The people tweeting #SaveSheikhJarrah are speaking out against the planned evictions. And members of congress — like Alexandria Ocasio-Cortez — who are tweeting about the evictions want to stop them from happening. Other members of Congress who are more pro-Israel have focused on condemning the rocket attacks from Gaza.
Secretary of State Antony Blinken spoke about both issues on Monday — condemning the rocket attacks and the violence in Jerusalem, and praising Israel for postponing the court ruling on Sheikh Jarrah.
What about Israel’s politicians? Didn’t they just have an election?
They sure did — and it isn’t clear who will be in charge of Israel by the end of next week. The election results were inconclusive, and Israeli politicians have spent the last month and a half jockeying for power.
As of now, Benjamin Netanyahu is still prime minister. But he might be ousted by a coalition of opponents that spans the political spectrum —and agrees only that it’s time for him to go.

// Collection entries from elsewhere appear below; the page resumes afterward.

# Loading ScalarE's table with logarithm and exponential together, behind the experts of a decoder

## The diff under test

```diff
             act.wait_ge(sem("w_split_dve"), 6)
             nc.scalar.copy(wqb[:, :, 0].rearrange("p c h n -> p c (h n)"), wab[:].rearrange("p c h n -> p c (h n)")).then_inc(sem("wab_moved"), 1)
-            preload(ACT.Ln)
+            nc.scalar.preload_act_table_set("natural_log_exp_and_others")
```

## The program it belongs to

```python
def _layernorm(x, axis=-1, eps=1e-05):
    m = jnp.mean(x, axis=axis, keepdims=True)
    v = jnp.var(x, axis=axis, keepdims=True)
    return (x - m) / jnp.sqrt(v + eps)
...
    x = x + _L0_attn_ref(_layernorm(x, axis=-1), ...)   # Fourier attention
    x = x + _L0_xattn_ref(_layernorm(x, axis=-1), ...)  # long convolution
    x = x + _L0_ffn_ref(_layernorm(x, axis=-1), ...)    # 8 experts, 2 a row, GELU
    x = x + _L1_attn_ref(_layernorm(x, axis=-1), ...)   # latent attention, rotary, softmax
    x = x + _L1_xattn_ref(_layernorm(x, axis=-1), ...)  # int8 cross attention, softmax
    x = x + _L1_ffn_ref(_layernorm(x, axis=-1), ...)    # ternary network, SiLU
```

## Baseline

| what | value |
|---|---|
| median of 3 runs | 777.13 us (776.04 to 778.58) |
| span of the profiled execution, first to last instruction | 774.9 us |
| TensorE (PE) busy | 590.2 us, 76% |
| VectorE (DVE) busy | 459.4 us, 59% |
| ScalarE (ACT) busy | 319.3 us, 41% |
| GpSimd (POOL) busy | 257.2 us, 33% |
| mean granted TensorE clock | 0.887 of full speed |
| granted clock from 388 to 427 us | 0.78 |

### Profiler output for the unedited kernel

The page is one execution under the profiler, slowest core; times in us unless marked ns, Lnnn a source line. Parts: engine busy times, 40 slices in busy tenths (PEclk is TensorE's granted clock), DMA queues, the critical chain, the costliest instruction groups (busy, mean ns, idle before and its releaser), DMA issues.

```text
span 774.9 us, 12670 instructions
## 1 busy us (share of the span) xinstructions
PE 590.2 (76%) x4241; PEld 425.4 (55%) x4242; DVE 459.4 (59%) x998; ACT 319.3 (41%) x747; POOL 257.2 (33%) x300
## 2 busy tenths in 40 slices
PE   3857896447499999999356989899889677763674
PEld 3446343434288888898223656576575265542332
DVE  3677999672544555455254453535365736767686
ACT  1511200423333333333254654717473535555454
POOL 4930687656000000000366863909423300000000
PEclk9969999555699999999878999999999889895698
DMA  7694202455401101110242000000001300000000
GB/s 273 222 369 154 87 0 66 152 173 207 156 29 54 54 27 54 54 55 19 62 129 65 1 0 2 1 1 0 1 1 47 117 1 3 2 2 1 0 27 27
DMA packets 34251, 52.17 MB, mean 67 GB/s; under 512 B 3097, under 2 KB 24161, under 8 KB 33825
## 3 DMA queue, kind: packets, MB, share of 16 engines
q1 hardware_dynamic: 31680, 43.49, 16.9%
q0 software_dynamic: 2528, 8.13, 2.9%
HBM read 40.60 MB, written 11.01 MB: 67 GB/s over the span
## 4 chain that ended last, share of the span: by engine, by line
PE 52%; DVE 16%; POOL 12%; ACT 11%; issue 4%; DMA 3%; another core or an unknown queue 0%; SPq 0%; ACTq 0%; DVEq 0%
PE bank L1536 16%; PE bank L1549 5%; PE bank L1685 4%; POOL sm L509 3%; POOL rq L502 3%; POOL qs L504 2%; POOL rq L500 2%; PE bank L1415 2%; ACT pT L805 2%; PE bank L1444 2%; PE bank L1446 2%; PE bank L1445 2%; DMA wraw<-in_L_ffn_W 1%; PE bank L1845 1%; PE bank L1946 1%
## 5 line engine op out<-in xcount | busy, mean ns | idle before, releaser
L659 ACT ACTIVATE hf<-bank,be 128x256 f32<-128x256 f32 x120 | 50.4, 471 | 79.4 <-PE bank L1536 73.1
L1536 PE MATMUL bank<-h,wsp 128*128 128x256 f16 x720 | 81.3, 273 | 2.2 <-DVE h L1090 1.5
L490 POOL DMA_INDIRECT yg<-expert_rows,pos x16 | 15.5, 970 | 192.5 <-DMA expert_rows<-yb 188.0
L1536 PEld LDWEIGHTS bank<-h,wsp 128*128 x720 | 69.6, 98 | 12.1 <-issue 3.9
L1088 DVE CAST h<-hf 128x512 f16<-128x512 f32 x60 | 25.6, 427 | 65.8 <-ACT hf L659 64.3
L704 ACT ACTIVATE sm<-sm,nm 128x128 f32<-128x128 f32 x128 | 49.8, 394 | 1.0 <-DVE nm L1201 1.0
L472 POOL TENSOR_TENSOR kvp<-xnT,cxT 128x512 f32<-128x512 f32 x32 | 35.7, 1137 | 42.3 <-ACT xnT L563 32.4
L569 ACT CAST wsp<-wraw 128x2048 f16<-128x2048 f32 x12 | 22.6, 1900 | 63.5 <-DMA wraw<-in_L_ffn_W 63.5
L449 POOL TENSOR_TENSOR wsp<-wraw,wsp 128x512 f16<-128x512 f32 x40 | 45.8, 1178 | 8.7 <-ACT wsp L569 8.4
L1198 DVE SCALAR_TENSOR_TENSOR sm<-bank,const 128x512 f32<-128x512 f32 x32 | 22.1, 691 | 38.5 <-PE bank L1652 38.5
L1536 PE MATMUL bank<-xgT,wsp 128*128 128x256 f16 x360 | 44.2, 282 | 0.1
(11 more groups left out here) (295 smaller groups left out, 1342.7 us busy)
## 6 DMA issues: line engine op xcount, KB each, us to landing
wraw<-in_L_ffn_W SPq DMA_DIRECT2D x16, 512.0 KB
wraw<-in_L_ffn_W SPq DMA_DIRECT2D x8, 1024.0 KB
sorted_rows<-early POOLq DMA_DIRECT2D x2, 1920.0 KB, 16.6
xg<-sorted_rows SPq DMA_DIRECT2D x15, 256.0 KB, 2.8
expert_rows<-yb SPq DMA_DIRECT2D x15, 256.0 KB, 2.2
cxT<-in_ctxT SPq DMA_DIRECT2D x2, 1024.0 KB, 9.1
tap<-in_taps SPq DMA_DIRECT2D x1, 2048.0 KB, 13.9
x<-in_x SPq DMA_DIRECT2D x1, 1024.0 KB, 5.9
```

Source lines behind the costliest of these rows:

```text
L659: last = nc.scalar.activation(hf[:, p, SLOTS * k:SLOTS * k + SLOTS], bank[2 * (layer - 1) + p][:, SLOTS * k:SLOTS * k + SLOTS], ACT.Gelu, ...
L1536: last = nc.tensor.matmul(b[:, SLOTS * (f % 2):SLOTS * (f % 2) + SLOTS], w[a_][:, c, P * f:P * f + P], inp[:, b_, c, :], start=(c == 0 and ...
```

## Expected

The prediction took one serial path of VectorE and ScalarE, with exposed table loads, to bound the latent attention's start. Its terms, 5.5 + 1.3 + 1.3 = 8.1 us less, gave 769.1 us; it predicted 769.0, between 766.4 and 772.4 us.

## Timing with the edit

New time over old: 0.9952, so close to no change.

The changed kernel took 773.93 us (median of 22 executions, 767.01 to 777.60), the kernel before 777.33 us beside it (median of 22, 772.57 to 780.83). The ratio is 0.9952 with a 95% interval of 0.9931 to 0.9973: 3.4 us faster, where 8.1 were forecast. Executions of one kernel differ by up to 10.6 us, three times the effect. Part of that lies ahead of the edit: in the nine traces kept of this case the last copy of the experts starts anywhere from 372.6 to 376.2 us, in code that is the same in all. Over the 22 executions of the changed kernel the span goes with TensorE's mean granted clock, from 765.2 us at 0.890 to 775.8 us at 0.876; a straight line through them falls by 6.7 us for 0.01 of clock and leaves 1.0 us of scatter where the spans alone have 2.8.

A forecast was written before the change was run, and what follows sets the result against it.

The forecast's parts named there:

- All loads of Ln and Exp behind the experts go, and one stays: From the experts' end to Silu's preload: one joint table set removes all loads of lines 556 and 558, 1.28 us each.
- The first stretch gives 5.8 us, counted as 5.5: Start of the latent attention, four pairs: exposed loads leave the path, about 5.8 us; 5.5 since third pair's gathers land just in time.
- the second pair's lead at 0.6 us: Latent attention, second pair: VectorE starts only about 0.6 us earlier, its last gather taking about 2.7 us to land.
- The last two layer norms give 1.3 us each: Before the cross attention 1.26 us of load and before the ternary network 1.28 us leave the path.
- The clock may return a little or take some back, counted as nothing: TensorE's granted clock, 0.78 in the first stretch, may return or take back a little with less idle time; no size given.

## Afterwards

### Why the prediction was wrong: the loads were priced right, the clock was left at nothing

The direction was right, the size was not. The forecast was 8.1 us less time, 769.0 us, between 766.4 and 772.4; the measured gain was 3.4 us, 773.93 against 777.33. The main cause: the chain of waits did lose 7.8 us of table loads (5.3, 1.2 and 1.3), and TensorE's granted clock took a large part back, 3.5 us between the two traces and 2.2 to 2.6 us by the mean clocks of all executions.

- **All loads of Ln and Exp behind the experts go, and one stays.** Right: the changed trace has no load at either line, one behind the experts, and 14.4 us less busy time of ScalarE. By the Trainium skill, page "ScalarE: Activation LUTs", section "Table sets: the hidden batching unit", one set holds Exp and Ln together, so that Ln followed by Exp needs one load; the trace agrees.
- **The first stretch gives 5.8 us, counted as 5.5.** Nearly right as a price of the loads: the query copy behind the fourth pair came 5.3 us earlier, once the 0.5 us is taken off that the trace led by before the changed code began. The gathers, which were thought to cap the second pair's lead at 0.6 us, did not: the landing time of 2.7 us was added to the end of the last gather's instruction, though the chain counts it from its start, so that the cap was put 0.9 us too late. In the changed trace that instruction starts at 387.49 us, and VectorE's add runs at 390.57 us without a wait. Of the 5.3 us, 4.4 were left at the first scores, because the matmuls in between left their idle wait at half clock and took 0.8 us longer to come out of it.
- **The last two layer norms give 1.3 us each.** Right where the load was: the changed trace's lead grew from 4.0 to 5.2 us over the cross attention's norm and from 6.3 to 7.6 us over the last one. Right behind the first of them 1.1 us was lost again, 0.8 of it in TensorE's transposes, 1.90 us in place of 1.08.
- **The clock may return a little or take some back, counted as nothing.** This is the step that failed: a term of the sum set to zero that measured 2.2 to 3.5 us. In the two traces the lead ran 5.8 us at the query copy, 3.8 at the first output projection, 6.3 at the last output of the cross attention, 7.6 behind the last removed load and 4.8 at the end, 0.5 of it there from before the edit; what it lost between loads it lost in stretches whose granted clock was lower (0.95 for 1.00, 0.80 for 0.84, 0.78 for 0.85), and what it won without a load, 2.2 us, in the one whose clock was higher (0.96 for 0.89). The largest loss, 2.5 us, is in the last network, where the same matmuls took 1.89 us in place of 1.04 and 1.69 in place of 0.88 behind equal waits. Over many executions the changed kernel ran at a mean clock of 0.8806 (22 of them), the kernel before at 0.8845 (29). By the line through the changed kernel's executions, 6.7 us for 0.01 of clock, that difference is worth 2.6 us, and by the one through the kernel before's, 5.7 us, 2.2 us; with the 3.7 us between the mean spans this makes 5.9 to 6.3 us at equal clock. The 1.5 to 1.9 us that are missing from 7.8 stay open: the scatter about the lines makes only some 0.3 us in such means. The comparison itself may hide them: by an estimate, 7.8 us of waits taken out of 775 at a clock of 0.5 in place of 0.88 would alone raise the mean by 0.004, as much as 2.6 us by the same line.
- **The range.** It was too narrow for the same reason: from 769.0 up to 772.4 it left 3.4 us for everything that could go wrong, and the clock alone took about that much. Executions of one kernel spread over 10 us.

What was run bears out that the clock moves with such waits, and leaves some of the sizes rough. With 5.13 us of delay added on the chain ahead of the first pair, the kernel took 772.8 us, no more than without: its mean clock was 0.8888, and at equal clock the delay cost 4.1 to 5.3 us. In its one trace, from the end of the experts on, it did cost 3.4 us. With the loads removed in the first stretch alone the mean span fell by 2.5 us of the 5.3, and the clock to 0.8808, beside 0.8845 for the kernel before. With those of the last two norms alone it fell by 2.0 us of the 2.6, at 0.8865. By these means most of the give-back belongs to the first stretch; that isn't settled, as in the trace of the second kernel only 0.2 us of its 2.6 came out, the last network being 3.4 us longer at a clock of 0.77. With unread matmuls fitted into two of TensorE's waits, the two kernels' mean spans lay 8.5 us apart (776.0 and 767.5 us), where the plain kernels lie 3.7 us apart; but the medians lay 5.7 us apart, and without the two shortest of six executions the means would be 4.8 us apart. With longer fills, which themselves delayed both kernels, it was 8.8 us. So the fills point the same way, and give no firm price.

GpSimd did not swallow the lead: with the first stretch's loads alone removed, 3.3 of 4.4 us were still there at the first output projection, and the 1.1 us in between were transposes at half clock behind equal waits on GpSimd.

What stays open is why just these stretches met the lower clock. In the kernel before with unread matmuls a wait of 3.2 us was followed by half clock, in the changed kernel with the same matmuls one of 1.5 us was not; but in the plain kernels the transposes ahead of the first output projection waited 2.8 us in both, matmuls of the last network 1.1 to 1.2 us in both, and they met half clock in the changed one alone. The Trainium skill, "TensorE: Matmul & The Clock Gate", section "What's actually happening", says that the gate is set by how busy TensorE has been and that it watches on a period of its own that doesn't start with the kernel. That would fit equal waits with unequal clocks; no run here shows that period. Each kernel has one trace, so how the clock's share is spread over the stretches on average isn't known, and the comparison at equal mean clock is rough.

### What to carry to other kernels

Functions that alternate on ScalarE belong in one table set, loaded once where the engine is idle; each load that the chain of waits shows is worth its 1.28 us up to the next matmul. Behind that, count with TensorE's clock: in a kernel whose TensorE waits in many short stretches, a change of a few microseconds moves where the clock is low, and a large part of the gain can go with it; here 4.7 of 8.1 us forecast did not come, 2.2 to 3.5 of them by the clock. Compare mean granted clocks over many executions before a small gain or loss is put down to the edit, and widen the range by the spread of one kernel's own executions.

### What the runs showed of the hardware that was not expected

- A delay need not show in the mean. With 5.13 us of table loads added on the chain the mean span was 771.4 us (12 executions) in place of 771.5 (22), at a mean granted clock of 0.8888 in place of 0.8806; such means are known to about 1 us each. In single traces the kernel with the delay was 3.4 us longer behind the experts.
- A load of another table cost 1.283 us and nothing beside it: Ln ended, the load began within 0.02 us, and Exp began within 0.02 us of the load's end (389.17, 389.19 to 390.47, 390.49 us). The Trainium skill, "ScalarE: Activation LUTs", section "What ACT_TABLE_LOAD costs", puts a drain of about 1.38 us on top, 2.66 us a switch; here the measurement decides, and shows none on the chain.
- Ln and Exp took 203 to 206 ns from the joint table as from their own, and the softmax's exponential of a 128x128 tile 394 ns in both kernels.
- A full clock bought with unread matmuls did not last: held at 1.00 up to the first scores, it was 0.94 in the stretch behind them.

That coalition appears to be close to forming a government, but it isn’t there yet. And debates about the fighting may split the balance they’re trying to achieve — especially because they need the support of an Israeli-Arab party to achieve a majority.

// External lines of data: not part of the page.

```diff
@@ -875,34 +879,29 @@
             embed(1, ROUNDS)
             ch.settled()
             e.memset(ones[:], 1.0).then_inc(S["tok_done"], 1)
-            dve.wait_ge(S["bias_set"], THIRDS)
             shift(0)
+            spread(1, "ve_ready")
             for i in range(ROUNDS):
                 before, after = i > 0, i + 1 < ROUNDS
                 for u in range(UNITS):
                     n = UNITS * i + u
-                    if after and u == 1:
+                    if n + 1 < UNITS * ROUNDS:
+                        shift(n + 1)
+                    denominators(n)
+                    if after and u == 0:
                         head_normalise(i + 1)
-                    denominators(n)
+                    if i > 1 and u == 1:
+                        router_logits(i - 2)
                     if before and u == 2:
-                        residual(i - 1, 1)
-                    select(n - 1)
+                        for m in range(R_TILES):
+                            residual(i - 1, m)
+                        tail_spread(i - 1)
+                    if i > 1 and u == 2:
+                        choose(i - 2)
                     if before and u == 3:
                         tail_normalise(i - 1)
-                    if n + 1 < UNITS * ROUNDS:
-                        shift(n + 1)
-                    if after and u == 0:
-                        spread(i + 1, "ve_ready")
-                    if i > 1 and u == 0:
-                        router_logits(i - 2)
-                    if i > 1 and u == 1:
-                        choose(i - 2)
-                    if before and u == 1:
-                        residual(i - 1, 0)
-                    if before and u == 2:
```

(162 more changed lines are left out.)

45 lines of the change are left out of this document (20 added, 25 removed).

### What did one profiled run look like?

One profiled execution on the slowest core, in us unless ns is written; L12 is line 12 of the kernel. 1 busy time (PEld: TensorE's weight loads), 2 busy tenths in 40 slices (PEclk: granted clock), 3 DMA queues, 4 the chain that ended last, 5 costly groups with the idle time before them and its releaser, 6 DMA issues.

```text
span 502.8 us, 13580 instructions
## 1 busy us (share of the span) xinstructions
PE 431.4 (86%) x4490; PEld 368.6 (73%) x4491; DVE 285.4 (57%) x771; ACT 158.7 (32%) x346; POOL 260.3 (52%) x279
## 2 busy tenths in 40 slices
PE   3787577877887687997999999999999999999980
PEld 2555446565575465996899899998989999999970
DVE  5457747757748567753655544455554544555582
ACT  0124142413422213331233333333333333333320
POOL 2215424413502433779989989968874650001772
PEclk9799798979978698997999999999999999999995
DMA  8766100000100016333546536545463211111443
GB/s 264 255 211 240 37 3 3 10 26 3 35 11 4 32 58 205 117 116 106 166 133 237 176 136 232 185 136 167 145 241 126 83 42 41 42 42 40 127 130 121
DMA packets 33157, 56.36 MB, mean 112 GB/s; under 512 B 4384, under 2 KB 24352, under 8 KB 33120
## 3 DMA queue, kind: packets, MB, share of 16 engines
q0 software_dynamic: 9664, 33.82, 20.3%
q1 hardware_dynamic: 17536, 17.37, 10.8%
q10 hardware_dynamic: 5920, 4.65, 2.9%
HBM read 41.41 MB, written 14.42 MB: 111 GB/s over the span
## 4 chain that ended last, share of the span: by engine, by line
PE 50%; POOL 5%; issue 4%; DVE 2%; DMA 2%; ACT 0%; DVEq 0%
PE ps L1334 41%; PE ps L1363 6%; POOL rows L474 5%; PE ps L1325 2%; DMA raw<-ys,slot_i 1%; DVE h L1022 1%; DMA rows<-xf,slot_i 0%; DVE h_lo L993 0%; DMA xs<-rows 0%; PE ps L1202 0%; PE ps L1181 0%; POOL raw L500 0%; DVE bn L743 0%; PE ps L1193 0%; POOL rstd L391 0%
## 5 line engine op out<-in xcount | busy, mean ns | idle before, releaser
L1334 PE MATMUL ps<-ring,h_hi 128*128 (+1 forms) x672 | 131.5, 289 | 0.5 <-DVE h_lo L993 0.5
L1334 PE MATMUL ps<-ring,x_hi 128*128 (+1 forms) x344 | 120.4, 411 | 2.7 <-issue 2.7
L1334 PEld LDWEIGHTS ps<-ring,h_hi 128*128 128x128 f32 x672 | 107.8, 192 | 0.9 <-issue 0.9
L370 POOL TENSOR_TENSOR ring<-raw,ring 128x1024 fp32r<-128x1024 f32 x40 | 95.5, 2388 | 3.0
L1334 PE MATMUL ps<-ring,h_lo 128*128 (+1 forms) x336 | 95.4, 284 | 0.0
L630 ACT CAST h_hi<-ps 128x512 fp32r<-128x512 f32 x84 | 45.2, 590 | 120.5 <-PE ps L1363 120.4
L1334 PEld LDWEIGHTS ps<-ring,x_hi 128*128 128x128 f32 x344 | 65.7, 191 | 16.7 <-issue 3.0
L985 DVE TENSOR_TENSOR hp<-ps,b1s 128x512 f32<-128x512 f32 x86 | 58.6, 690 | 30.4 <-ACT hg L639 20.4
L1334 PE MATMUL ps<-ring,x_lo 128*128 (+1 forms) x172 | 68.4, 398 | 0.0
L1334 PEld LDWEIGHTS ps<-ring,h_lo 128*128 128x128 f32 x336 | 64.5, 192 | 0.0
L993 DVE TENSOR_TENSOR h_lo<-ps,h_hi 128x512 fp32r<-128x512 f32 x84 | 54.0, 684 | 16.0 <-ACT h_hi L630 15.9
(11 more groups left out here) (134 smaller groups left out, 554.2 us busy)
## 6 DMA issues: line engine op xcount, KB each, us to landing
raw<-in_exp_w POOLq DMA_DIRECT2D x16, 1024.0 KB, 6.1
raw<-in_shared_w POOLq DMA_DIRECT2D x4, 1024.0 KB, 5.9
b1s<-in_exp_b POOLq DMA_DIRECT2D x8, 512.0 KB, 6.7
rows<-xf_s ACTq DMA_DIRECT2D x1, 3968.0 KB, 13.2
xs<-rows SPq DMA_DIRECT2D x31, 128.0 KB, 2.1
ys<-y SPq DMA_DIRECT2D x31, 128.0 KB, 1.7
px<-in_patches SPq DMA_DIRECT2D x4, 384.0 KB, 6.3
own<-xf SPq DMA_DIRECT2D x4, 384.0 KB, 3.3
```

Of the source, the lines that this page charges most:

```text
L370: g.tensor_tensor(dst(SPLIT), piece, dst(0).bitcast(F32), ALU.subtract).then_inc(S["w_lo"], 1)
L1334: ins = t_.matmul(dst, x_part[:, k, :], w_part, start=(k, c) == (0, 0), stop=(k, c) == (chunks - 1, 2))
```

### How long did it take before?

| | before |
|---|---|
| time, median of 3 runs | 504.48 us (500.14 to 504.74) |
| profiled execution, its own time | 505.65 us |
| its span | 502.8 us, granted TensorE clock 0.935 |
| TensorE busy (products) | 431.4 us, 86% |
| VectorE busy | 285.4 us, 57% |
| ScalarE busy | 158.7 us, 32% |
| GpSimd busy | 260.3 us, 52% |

That means that, while all of this violence escalates, Israel is being headed by a transitional caretaker government. For the past several weeks, Netanyahu and his opponents have been focused on sorting out the election, not on keeping the peace in their combustible capital city.
For now, every Israeli leader is saying the same thing: That rocket attacks will not be tolerated and that the military must respond. But no one knows when an official Israeli government will be sworn in — or how effective that fragile government will be in a crisis.

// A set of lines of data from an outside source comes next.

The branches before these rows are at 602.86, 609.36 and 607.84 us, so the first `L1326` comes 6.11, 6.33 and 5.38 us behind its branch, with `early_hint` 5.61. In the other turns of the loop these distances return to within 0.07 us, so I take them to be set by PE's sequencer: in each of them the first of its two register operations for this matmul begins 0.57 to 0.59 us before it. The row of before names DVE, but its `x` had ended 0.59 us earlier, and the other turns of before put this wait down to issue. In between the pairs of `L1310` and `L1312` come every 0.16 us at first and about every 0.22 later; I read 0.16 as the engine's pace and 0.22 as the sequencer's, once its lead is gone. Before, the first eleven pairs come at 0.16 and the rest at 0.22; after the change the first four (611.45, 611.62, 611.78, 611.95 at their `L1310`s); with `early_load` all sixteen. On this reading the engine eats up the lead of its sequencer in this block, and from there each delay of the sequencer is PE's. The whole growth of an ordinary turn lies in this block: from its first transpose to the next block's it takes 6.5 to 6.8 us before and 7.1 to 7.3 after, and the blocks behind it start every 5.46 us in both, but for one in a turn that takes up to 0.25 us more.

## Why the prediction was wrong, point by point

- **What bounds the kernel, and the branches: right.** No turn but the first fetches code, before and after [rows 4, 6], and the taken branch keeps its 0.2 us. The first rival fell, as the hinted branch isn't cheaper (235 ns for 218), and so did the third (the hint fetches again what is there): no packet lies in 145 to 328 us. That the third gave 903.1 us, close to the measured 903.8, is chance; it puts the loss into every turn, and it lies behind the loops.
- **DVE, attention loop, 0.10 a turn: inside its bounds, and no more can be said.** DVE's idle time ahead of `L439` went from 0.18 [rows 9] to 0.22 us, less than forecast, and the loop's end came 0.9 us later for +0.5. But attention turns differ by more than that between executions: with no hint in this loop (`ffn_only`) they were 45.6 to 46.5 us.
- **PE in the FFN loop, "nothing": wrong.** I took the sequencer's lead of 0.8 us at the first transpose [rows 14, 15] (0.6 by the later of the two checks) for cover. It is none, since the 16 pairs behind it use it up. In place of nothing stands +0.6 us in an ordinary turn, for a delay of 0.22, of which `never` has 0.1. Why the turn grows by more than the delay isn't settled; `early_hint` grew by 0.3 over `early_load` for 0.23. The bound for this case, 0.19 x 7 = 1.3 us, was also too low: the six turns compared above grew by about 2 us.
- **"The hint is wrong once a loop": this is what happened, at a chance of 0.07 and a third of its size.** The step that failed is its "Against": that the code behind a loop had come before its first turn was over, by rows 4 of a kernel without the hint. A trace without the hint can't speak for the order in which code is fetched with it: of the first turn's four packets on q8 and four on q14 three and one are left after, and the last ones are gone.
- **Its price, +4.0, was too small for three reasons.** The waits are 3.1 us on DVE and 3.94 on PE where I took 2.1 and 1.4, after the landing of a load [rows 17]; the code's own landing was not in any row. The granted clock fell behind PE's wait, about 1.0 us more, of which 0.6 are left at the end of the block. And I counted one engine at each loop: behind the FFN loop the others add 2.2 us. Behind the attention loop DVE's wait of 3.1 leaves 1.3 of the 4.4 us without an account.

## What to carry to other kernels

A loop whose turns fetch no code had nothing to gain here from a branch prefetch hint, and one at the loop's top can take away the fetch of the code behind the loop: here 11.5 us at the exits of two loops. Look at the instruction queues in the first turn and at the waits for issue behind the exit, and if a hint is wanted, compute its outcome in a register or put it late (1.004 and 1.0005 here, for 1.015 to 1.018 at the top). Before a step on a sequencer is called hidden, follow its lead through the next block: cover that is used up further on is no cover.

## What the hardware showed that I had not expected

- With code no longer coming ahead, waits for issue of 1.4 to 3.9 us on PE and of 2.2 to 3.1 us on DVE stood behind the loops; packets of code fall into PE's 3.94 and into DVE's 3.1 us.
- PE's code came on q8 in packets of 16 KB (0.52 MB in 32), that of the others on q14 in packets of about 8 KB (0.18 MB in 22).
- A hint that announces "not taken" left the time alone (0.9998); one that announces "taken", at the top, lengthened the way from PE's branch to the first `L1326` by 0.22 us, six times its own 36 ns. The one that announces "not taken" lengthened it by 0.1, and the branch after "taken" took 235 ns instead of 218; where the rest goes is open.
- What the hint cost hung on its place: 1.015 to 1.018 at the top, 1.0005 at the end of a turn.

(Palestinians have political drama of their own. A Palestinian national election — the first in well over a decade — was just postponed again. So Hamas may be trying to show its prowess in war rather than at the ballot box.)
What happens next?
Nobody knows.
But Netanyahu said in a speech Monday night that the fighting may continue for “some time” and that those who attack Israel would “pay a heavy price.” Rocket fire from Gaza has continued into the night in Israel.
In the past, some escalations have died down after a few days. Others have not. In the last major war in Gaza, in 2014, more than 2,200 Palestinians and more than 70 Israelis were killed.
The current conflict is shaping up to be the first major one under a revised world order, where Palestinians are more isolated in the Arab world than ever after a series of nearby countries signed treaties with Israel. Meanwhile, the Joe Biden administration, which could potentially broker peace, isn’t as close with Netanyahu as Donald Trump was, and hasn’t built robust relations with the Palestinian leadership yet.
So if help is going to come from the outside, it’s unclear where it would originate. That means that any path to ease tensions may have to come from inside a region that has already (literally) gone up in flames.
Whether the unrest of the past few days turns into the next round of major conflict remains to be seen.